When an StringOrRef object is dropped (goes out of scope), it will get destroyed: the destructor for every field will be called (if any). For example, if it holds a StringOrRef::Owned variant, the String contained in this variant will be dropped and its destructor will be called, freeing memory on the heap.
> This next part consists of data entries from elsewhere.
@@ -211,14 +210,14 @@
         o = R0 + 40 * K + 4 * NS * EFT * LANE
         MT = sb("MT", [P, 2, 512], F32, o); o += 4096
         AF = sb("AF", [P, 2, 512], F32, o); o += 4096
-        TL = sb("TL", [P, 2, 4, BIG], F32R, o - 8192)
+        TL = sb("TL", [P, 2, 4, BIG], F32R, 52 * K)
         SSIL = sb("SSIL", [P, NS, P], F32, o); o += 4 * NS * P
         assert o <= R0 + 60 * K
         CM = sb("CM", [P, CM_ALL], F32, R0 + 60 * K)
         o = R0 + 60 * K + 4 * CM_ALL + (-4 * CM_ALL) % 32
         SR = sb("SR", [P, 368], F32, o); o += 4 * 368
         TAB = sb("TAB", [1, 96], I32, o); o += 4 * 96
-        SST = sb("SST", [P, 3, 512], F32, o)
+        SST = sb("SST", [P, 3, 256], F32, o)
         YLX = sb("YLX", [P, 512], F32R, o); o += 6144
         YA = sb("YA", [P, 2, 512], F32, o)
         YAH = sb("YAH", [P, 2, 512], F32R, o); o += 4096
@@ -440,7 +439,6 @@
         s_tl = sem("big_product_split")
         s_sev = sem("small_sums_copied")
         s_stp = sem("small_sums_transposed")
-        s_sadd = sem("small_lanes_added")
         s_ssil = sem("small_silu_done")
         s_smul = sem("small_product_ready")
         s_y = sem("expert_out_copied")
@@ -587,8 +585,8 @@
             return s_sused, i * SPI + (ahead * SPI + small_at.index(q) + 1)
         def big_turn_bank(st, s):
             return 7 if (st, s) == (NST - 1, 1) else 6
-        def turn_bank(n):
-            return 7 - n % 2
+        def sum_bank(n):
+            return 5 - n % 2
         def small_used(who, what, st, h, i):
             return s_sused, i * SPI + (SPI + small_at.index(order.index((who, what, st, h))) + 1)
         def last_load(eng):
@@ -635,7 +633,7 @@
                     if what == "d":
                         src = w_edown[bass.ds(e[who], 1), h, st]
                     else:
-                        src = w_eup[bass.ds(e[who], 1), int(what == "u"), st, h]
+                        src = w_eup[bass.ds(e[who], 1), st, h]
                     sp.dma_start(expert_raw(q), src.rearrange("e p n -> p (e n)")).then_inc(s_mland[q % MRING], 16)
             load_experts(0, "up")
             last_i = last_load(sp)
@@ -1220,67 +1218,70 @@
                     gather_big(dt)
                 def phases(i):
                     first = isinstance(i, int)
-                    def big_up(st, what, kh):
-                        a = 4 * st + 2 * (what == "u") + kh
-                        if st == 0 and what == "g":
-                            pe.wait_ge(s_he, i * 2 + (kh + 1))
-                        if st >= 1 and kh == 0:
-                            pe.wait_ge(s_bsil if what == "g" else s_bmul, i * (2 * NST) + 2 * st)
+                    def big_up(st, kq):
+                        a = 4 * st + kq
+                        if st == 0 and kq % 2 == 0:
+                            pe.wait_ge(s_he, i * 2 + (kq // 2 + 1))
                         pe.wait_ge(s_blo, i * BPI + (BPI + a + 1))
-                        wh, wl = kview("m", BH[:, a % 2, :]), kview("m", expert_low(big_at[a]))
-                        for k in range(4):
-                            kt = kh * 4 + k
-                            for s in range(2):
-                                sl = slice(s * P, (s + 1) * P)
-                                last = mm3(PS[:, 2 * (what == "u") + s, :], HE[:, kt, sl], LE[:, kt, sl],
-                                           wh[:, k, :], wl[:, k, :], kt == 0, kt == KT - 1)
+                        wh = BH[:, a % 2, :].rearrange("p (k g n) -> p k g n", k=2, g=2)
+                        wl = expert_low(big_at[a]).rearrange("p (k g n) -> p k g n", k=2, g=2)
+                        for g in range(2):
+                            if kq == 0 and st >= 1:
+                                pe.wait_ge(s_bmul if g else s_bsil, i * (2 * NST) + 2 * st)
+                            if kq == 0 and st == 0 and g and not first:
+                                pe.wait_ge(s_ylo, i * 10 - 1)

We can visualize what happens by adding a destructor on StringOrRef. It is done by implementing the Drop trait:

#![allow(unused)]
fn main() {
impl Drop for StringOrRef<'_> {
    fn drop(&mut self) {
        print!(
            "Destroying the StringOrRef containing {} which is {}: ",
            self.as_str(),
            variant(self),
        );
        if matches!(self, StringOrRef::Owned(_)) {
            println!("memory on the heap will be freed");
        } else {
            // Dropping a reference doesn't free memory on the heap
            println!("no memory on the heap will be freed");
        }
    }
}
}

If we execute our program, we will now read:

s1 = hello, s2 = world
s1 is owned, s2 is borrowed
Destroying the StringOrRef containing world which is borrowed: no memory on the heap will be freed
Destroying the StringOrRef containing hello which is owned: memory on the heap will be freed

s2 and s1 are destroyed in the reverse order of their creation when they go out of scope. No memory on the heap was ever allocated for string "world", which comes from a read-only memory area and has only been referenced. However, the string "hello" has been built into the heap while lowercasing the string "HeLlO" and needs to be freed: this happens automatically when dropping s1.

Conclusion

Types in Rust are powerful and allow easy memory management without needing a garbage collector. Doing the same thing in C would require extra fields (is the string owner or borrowed, code the deallocation by hand). We will later see even more powerful type manipulation in Rust.